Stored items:
====================

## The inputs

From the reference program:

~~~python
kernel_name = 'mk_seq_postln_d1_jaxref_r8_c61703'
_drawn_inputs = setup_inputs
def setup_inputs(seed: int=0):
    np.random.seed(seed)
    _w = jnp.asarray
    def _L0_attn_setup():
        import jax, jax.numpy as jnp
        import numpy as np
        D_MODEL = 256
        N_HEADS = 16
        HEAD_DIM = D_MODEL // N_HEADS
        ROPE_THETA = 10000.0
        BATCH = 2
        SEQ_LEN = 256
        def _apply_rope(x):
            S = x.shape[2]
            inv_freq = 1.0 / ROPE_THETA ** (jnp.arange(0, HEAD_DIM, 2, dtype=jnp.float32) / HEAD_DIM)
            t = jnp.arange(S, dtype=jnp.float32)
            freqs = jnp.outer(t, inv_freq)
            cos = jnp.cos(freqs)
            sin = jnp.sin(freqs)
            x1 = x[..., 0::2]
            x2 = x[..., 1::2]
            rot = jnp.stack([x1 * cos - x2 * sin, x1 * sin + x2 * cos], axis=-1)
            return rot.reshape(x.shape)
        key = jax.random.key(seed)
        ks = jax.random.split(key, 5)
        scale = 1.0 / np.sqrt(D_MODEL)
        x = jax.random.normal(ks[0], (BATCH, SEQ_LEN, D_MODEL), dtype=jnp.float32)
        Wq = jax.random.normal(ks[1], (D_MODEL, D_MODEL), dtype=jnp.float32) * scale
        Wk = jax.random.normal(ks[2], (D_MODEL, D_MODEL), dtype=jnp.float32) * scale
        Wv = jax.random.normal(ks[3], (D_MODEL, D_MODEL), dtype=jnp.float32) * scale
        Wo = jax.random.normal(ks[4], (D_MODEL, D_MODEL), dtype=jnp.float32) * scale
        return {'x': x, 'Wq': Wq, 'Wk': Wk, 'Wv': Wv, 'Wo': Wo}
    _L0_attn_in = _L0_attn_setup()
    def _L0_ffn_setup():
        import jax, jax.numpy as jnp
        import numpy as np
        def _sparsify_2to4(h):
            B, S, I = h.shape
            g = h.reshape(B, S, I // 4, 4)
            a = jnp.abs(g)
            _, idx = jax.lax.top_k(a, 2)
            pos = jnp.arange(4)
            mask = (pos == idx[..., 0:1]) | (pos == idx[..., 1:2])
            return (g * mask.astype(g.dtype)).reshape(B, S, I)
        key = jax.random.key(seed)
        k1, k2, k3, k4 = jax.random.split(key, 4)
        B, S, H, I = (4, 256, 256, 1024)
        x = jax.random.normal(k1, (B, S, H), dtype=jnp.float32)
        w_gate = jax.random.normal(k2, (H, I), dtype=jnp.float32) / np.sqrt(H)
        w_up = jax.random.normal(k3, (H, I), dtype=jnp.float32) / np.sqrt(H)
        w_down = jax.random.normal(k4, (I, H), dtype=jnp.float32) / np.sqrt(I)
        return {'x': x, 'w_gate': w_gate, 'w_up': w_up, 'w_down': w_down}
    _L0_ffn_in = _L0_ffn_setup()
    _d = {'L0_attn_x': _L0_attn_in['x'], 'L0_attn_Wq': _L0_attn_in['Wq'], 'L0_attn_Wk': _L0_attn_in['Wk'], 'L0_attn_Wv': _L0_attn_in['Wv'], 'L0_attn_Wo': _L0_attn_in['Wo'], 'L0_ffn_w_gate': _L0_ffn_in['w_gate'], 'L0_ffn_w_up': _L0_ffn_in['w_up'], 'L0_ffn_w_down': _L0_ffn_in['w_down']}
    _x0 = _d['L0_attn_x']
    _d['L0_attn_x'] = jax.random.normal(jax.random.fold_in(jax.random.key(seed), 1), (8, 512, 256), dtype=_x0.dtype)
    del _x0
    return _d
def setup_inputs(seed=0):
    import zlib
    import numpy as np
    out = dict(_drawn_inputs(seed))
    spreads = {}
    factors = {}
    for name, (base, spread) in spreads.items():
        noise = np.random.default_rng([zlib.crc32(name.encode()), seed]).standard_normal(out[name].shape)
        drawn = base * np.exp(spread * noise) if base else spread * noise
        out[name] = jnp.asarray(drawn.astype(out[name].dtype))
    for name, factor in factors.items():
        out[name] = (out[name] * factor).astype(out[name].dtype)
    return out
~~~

====================

### Problem description
Look through the entries above. Extract each line with the word "split".

### Exercise result
        ks = jax.random.split(key, 5)
        k1, k2, k3, k4 = jax.random.split(key, 4)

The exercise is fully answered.